Llandilo resident and business owner Kim Hamilton told AAP the area “often goes up” because of serial firebugs.

Rural Fire Service (RFS) Deputy Commissioner Rob Rogers also said there were reports two Cranebrook properties had been damaged earlier in the afternoon.

“Confirmation of that, we’ll obviously have a look at as soon as time permits,” Deputy Commissioner Rogers said.

“But right now we’re just trying to save as much as we can and halt the progress of this fire.”

Authorities said the blaze quickly spreading to nearby suburbs, but an emergency warning for Llandilo and Londonderry near Penrith, had been downgraded to a Watch and Act alert.

Deputy Commissioner Rogers said the fire burned “extremely ferociously in high winds”, but was later contained.

“It’s moving in a south-easterly direction from the Llandilo area … which is the areas of 7th, 8th, and 6th avenues, out through to 9th Avenue, and then into open bushland,” Deputy Commissioner Rogers said.

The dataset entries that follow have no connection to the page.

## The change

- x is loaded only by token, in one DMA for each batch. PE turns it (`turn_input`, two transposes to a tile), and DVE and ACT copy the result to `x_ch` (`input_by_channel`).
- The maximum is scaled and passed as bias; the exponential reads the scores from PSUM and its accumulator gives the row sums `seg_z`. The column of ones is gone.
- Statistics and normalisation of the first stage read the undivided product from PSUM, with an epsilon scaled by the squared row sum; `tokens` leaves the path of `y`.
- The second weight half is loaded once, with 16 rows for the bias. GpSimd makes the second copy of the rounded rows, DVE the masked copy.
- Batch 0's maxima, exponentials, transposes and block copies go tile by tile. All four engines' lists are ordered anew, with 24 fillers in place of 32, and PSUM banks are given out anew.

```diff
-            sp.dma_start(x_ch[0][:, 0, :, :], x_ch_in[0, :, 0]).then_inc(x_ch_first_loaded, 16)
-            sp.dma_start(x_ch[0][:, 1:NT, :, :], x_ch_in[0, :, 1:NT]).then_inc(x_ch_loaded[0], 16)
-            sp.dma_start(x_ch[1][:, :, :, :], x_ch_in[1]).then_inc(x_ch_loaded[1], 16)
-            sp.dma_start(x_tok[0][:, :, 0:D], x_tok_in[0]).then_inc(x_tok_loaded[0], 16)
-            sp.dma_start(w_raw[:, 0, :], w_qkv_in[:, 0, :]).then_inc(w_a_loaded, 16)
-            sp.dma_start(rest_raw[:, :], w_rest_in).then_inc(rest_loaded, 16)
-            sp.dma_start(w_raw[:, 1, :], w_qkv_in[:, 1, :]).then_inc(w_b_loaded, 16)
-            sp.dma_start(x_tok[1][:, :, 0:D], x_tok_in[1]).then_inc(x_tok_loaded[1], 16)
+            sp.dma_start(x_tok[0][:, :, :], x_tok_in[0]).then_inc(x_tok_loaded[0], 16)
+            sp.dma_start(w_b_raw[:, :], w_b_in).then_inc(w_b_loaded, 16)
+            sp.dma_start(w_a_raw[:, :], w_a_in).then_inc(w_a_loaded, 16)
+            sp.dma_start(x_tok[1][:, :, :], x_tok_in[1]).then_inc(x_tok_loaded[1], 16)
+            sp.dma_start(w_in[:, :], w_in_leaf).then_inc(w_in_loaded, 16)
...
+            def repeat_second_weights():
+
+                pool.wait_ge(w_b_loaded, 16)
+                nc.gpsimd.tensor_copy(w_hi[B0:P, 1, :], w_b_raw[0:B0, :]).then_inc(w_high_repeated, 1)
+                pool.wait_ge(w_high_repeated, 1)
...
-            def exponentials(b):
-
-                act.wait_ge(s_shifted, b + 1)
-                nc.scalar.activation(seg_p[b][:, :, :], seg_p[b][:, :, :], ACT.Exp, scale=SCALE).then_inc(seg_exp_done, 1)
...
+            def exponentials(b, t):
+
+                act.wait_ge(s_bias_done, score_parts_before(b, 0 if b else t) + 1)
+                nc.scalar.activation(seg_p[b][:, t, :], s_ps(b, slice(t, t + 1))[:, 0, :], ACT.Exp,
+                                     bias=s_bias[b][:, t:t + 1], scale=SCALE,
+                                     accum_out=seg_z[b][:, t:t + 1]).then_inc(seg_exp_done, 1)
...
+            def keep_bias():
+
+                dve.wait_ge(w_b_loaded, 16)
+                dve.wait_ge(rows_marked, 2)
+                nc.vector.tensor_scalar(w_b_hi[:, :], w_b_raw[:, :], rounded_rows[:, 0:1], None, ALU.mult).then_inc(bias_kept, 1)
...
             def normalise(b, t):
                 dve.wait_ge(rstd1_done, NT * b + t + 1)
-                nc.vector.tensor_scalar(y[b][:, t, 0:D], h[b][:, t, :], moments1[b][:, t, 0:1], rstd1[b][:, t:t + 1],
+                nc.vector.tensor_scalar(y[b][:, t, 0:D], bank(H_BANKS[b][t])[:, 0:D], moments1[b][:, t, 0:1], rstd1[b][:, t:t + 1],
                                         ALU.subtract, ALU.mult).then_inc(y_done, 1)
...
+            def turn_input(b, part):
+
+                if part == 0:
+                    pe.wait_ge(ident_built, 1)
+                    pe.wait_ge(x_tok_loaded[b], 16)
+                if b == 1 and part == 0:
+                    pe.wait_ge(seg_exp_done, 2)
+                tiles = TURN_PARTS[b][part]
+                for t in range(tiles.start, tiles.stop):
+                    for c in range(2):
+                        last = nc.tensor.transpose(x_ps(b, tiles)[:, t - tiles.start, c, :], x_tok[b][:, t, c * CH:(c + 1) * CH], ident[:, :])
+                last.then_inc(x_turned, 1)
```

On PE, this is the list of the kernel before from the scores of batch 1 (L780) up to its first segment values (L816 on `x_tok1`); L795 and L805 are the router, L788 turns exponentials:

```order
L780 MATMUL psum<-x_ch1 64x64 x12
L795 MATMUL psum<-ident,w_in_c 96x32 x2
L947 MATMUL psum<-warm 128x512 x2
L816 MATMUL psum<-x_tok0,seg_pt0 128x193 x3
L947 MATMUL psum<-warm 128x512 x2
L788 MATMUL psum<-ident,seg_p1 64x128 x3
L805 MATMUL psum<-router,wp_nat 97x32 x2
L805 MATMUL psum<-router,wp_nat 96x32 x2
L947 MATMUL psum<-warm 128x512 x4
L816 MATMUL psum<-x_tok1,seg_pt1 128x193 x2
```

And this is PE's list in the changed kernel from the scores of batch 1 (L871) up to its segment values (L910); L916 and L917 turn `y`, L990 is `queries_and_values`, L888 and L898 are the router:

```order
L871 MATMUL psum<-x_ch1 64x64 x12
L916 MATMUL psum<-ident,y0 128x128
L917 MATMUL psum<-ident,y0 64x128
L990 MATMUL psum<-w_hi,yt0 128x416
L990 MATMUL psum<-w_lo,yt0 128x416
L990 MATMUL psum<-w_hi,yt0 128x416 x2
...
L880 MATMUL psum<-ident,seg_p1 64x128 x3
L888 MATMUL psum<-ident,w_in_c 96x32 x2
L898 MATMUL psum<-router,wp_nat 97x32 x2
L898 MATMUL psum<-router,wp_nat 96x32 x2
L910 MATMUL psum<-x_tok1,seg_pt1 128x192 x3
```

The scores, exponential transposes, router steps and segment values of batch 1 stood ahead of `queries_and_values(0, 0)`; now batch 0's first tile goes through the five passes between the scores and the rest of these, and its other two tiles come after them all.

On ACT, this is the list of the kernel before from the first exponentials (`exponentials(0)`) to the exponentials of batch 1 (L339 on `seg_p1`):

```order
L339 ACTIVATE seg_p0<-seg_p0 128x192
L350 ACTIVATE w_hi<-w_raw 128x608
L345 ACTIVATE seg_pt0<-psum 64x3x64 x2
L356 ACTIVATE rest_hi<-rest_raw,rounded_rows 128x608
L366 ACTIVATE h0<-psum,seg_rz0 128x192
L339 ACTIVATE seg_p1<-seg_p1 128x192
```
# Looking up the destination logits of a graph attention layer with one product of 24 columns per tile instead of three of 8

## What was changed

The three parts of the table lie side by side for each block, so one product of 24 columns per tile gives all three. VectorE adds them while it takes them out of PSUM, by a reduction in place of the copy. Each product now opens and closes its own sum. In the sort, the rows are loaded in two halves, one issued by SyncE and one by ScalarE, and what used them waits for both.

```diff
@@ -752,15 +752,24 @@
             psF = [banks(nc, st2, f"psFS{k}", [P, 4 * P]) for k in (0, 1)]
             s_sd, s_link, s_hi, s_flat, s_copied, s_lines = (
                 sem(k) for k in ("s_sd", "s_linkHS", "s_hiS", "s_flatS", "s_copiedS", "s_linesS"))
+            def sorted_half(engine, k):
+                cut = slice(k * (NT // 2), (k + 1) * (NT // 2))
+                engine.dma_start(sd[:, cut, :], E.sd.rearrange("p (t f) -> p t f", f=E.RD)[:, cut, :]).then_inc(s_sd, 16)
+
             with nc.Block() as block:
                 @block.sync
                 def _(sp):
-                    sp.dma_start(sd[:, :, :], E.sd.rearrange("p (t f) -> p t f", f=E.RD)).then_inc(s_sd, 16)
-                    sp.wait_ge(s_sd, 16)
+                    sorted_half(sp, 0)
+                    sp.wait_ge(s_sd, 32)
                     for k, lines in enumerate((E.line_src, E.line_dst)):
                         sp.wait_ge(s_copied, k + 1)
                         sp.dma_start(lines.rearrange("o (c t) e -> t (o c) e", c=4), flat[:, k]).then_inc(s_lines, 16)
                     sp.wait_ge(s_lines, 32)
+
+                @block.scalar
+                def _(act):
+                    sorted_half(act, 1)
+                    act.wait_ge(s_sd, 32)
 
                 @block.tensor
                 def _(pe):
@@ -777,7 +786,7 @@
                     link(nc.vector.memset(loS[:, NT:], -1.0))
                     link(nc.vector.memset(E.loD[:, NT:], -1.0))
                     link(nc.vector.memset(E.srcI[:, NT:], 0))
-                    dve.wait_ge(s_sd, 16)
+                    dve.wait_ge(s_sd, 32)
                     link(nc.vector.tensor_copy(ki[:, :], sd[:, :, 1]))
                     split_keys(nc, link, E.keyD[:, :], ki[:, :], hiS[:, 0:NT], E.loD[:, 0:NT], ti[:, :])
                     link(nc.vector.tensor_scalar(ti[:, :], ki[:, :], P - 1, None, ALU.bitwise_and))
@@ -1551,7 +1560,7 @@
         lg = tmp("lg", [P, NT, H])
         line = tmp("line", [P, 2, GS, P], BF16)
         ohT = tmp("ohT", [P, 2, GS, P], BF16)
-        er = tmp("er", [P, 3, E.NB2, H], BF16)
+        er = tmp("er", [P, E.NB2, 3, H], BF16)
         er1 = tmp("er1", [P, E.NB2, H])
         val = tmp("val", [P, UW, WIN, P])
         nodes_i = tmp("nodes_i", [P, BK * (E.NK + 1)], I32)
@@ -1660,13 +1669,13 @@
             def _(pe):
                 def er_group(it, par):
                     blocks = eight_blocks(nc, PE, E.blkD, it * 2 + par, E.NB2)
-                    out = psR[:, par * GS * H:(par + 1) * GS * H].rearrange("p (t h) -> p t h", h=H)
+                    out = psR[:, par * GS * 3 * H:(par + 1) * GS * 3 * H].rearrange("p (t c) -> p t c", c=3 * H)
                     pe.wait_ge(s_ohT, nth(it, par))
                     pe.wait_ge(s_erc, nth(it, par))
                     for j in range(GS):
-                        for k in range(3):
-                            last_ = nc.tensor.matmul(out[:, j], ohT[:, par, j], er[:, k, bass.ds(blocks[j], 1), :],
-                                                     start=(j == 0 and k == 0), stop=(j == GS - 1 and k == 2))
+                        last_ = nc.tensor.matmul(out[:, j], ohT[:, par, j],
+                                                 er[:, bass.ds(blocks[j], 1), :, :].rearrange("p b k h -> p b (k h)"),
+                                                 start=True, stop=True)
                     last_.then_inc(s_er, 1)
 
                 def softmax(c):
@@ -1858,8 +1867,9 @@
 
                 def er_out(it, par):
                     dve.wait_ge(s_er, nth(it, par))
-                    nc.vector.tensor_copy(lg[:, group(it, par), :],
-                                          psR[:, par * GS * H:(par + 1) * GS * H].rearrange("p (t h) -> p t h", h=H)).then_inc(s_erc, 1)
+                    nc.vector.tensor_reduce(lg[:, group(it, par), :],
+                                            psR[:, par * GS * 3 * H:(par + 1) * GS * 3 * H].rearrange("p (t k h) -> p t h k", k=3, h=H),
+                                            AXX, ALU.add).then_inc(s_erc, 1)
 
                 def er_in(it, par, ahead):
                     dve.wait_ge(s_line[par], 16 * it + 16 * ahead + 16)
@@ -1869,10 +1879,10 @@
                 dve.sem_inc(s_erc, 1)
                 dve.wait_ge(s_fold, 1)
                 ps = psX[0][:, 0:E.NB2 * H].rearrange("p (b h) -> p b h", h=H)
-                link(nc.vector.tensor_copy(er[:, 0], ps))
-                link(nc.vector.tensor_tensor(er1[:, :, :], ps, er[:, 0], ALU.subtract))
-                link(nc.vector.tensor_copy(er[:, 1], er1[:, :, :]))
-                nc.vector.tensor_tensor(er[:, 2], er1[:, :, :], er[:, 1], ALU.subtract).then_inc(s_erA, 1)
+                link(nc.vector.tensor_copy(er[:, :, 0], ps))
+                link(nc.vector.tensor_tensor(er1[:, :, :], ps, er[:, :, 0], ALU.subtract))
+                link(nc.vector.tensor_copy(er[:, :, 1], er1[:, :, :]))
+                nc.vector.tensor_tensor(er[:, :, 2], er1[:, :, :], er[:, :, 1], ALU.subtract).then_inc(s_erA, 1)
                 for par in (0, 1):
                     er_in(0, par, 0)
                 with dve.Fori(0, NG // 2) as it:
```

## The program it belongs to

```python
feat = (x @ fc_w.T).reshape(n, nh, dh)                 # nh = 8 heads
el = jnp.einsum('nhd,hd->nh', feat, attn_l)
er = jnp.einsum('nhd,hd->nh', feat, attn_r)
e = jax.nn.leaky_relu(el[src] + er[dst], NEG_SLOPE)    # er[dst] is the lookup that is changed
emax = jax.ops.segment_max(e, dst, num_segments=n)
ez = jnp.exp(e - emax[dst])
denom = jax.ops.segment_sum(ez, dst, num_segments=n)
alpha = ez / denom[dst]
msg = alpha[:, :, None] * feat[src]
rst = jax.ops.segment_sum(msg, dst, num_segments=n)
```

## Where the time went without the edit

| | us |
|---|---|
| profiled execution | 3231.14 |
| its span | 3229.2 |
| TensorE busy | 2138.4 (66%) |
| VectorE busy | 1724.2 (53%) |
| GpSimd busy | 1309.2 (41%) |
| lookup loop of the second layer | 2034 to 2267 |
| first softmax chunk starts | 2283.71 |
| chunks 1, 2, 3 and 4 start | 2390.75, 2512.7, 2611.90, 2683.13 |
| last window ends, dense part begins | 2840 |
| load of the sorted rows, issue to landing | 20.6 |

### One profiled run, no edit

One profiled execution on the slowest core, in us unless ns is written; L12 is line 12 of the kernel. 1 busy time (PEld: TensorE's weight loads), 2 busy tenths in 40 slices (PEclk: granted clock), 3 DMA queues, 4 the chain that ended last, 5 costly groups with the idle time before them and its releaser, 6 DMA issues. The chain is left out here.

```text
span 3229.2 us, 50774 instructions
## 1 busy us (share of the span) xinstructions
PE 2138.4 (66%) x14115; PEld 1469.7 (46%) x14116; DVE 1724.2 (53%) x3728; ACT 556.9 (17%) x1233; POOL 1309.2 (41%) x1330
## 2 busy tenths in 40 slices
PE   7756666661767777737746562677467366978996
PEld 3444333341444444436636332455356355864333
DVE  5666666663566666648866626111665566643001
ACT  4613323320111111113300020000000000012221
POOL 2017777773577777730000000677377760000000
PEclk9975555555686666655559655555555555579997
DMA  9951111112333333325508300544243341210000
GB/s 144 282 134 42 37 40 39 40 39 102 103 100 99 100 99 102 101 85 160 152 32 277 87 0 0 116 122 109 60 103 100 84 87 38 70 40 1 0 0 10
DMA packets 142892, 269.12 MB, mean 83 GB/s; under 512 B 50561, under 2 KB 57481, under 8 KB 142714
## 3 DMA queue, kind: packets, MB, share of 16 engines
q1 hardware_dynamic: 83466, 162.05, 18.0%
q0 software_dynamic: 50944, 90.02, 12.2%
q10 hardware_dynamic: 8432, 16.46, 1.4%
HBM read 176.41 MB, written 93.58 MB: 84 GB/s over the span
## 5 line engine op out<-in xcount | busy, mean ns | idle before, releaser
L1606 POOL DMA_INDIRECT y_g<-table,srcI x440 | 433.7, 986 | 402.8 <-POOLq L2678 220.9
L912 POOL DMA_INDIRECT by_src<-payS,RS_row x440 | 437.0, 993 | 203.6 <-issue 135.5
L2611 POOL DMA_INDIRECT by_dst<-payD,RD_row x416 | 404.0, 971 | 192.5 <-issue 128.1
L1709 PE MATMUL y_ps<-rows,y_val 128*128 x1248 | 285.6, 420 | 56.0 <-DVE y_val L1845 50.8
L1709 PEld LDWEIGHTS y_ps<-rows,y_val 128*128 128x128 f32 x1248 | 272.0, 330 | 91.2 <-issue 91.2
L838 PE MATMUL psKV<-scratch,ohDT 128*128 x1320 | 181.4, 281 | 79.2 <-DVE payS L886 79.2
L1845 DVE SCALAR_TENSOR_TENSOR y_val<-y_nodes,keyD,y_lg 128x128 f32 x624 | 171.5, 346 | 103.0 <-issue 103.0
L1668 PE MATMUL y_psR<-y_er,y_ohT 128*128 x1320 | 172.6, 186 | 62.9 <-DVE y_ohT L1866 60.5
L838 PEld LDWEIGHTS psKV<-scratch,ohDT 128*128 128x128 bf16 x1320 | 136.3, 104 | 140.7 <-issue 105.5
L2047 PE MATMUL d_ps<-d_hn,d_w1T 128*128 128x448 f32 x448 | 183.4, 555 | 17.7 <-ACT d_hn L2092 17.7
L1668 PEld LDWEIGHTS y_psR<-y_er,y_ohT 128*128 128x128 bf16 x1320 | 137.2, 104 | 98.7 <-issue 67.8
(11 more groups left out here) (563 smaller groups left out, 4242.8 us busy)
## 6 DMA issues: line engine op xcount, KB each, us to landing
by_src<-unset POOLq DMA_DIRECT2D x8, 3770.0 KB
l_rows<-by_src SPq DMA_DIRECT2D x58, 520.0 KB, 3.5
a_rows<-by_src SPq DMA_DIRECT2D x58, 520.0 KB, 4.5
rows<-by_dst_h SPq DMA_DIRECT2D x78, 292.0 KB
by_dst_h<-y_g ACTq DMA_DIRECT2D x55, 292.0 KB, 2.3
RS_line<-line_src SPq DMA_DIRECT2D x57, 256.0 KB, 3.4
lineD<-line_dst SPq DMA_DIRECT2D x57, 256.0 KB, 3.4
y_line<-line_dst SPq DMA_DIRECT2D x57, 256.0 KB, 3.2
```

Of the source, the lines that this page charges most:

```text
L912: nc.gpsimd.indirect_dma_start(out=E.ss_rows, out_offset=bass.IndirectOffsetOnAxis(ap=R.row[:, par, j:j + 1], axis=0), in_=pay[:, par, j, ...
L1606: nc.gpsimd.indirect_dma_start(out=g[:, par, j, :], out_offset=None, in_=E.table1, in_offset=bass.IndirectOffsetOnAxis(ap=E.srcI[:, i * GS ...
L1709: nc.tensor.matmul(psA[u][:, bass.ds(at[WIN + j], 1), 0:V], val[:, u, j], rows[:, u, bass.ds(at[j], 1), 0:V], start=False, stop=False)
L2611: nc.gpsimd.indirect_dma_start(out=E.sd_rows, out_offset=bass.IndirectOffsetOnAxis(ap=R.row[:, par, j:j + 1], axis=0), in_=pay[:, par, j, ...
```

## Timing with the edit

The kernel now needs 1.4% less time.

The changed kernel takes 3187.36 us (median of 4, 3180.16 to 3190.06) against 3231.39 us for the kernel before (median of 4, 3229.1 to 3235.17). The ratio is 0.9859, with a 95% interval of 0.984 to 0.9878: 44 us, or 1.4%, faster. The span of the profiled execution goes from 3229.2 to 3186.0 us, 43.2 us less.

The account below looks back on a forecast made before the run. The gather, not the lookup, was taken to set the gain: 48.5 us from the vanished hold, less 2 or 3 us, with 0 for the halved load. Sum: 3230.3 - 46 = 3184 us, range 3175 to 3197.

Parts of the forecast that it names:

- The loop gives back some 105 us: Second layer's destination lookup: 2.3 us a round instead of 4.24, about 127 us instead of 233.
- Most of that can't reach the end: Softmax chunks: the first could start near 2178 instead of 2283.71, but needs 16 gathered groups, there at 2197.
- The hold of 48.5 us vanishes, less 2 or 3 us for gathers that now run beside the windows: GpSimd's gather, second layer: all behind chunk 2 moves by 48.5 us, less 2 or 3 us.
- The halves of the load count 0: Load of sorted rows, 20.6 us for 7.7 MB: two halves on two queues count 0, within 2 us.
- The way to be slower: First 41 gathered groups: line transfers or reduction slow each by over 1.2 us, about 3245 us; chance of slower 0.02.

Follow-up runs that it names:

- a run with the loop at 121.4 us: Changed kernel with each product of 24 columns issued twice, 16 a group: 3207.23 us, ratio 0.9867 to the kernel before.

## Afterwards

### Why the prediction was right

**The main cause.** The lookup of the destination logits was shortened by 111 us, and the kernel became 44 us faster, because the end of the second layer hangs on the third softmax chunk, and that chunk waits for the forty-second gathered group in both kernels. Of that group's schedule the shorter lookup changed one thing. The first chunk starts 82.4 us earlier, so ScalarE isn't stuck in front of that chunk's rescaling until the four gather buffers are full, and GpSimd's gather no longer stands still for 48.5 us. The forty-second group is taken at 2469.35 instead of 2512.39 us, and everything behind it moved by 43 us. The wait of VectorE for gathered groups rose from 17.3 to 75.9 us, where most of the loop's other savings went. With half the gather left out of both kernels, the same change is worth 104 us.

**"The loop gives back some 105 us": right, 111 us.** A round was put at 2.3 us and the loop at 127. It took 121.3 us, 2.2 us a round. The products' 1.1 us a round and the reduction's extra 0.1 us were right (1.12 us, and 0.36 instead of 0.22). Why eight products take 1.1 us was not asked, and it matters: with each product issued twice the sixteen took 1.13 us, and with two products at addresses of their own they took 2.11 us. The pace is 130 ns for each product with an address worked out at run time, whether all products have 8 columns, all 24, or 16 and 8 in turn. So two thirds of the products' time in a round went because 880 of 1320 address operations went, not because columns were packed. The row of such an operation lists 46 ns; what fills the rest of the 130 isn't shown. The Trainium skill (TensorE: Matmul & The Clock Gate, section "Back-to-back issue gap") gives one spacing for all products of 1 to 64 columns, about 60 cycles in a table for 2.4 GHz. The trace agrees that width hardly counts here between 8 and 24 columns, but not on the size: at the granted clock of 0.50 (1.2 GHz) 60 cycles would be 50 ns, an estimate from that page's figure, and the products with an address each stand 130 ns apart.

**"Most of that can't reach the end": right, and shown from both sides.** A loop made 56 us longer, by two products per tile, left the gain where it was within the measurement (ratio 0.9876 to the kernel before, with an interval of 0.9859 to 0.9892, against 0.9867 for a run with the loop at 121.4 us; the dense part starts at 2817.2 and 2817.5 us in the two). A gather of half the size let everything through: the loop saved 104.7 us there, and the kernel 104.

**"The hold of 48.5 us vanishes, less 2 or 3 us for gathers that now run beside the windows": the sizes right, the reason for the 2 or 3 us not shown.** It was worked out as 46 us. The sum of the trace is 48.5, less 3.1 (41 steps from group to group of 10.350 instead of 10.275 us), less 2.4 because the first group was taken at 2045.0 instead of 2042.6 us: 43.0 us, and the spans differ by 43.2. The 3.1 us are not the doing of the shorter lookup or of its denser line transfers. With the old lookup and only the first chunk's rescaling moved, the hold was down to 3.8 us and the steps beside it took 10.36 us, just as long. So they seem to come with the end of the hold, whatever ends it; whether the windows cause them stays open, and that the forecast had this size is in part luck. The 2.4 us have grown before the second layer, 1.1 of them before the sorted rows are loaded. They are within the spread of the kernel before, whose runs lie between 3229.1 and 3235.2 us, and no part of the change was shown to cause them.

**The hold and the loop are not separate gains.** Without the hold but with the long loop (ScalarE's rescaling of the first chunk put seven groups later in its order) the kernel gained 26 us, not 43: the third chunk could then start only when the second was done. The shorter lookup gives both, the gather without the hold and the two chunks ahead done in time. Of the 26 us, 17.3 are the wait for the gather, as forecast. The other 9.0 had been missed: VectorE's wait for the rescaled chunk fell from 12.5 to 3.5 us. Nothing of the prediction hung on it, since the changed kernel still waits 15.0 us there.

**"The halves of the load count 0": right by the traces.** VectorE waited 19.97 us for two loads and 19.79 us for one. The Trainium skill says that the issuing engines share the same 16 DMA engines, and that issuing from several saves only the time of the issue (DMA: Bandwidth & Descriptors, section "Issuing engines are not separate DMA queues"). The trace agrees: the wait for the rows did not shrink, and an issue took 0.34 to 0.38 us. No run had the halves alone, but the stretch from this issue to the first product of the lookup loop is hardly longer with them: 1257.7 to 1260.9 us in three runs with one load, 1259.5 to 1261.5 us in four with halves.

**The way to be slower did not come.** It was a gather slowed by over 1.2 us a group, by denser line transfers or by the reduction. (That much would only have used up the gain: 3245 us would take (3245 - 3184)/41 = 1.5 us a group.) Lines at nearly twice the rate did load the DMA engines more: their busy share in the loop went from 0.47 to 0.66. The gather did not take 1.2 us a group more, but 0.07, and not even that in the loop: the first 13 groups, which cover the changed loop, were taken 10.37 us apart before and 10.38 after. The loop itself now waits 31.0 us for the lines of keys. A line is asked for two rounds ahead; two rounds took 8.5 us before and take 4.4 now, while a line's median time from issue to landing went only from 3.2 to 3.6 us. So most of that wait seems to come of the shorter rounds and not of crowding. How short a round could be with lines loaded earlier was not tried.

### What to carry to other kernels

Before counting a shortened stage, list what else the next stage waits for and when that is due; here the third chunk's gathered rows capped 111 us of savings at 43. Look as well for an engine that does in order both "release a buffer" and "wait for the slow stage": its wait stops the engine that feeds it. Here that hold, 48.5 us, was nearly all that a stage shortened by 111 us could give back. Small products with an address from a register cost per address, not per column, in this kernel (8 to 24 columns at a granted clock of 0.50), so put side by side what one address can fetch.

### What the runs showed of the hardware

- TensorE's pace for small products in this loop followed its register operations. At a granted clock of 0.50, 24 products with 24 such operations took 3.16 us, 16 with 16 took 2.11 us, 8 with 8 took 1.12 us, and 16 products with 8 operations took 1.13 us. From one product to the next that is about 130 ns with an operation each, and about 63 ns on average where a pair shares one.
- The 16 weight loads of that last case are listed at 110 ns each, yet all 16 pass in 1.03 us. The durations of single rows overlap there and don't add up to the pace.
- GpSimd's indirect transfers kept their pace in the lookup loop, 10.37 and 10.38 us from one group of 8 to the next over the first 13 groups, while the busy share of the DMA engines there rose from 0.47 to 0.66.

“We’ve got a lot of aircraft on it.”

He said authorities had been concerned the fire could head “towards more urbanised areas a few kilometres in that south-easterly direction”.

 

Motorists were also urged to avoid Cranebrook where many roads were closed.

Earlier in the day a man’s utility was engulfed by the fire while parked beside nearby bushland at Cranebrook.

“It [the fire] moved like a rocket” he told 702 ABC Sydney.

Another man said he managed to extinguish flames at the front of his house after he ran home from work.

“My mother-in-law rang saying ‘get out, the house is on fire’ and I come to this,” he told the ABC.

Homes on the NSW south coast also came under threat when firefighters lost control of a hazard reduction burn in the Callala Bay area, near Nowra.

That blaze came within 100m of properties before being downgraded in the evening.